Typical expiratory curves obtained on one subject who performed the 10 SBW maneuvers (Fig. 2) show that each curve is specific to a given maneuver, including the amplitude and shape of the cardiogenic oscillations. For the lateral decubitus maneuvers, the shape of phase III is due to very large patterns of sequential emptying between the dependent and nondependent lung, as was previously demonstrated (5, 8). Frazier et al. (8) obtained SBW curves from individual lungs in awake volunteers in lateral decubitus posture, showing extreme sequencing between lungs, which makes the interpretation of phase III and IV very difficult. Not only does the contribution of each lung to phase III change dramatically during expiration, but the onset of phase IV is almost always impossible to measure. For these reasons, we decided not to measure the slope of phase III or phase IV height in these lateral postures nor to speculate on the amplitude and shape of the cardiogenic oscillations. The modifications in shape and amplitude of the oscillations between supine and prone and between lateral left and lateral right show that the role of the heart is posture dependent. The SBW curves of Fig. 2 also indicate that gravity plays a primary role in the shape of the curves. Despite that, the mean slope of phase III in maneuvers with 3-s breath-holding are remarkably insensitive to body posture, with or without end-inspiratory rotation (Fig. 4).

The standard model for the interpretation of the gravity-dependent slope of the alveolar plateau in any body posture is the so-called "onion-skin" diagram described by Milic-Emili et al. (13) and the demonstration by Anthonisen et al. (2) of gravity-dependent sequential emptying of lung regions throughout the VC. The model of Milic-Emili et al. assumes a fixed gradient of pleural pressure and uniform intrinsic elastic properties of the lung.

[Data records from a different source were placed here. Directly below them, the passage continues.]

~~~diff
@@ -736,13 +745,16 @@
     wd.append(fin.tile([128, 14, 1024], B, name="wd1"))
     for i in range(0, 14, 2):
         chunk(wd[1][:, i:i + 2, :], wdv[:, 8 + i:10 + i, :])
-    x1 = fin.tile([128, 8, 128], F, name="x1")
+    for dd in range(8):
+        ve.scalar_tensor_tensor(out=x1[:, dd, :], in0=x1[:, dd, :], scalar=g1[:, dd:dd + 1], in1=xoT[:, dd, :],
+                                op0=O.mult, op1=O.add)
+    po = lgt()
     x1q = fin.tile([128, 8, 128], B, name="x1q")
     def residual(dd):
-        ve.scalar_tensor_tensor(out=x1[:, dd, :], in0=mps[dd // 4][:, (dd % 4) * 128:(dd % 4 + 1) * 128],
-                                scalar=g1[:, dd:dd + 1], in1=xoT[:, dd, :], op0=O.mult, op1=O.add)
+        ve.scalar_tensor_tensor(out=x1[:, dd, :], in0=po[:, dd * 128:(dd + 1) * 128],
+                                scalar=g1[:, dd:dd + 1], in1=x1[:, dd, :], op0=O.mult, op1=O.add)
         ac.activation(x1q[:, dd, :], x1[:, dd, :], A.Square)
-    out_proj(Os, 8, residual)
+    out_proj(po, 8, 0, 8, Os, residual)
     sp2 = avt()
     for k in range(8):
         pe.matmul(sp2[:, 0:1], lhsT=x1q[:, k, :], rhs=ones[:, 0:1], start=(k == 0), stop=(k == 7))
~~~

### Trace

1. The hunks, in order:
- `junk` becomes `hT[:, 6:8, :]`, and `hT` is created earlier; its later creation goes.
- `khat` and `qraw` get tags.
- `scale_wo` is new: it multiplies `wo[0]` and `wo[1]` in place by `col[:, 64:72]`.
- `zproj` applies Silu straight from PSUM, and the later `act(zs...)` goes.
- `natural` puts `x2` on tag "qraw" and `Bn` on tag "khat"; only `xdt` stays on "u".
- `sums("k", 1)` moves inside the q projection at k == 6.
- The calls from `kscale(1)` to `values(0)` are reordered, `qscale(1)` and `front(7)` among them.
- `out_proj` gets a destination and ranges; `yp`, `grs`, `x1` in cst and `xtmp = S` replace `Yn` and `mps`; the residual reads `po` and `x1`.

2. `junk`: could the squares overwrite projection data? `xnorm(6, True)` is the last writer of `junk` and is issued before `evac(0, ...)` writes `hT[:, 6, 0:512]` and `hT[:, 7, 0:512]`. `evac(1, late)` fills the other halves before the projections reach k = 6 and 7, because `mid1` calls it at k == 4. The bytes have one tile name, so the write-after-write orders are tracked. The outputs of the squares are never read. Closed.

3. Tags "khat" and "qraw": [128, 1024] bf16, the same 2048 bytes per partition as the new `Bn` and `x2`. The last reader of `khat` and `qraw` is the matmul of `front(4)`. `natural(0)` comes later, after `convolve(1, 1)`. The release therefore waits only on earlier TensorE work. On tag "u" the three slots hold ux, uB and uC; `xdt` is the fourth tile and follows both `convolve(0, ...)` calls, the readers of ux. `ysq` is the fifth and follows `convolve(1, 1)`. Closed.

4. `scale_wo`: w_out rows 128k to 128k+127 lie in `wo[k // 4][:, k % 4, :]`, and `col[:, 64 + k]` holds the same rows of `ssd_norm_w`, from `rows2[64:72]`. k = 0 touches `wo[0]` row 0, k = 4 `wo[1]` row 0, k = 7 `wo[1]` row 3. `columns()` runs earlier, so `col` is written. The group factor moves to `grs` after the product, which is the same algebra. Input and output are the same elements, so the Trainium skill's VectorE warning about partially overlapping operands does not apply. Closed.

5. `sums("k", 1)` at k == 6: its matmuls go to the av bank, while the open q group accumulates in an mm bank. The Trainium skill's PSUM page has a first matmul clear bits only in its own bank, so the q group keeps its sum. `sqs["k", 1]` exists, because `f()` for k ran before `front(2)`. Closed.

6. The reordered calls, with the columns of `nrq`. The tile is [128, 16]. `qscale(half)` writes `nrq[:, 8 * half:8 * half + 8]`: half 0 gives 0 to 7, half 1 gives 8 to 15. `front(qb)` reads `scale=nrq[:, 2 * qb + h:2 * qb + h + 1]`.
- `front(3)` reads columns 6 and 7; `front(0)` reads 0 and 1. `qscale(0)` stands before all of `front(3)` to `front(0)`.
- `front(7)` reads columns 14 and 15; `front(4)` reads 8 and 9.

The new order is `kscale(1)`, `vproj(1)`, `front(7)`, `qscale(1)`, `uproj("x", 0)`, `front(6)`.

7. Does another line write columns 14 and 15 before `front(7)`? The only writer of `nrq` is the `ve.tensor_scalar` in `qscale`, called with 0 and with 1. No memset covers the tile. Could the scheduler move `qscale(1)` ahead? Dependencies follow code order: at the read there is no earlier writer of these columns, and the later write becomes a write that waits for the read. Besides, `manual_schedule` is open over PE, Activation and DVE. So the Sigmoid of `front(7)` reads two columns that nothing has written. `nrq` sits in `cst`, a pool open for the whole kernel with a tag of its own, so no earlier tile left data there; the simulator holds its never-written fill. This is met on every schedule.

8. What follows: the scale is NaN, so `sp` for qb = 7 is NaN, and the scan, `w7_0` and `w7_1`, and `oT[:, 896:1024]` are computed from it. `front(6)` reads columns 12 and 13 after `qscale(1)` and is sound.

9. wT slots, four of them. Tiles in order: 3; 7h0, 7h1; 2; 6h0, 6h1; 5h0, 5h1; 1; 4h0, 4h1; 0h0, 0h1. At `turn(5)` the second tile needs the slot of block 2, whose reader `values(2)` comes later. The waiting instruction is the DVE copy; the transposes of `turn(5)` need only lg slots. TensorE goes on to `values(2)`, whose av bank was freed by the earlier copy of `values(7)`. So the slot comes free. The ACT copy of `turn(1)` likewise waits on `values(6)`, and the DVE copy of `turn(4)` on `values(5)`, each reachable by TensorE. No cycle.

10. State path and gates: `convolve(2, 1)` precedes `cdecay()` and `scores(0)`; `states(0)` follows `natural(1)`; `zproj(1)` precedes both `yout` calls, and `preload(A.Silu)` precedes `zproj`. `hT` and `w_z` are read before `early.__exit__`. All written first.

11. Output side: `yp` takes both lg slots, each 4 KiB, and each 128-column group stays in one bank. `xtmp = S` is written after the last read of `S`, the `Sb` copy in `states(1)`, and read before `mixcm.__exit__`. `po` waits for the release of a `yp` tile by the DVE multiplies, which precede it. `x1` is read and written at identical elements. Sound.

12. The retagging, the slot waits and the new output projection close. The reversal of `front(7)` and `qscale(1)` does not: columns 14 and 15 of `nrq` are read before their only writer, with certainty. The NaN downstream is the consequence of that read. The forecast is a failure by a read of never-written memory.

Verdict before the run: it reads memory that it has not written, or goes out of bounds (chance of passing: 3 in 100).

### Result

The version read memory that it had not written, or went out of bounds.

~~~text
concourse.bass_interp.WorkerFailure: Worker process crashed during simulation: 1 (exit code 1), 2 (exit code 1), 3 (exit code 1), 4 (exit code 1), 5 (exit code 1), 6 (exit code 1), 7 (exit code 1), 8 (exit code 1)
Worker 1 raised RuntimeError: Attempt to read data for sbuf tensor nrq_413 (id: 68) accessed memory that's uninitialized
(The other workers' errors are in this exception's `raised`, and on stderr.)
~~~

Because of the curvilinear pressure-volume (PV) relationship, nondependent lung regions (higher up on their PV curve) are more expanded and inflate less during a breath than dependent regions situated on the steeper part of the PV curve. Because the pleural pressure gradient is attributed to the weight of the lung, gravity influences the gradient and hence the vertical difference in expansion. Therefore, this model predicts that, in µG, vertical distribution of inspired gas is more uniform and phase III slope is reduced. However, only minor reductions in phase III slope were observed during transient (12) and sustained (9) µG. These results suggest other sources of ventilation inhomogeneity. On the basis of experiments performed in dogs, Engel et al. (7) have shown that small lung regions subtended by peripheral airways also manifest an inhomogeneity of gas concentrations among units emptying sequentially (CDI), a possible mechanism being that of differing mechanical properties of relatively small lung units. The other mechanism is DCDI in the lung periphery which, according to theoretical studies (14), also leads to a sloping phase III.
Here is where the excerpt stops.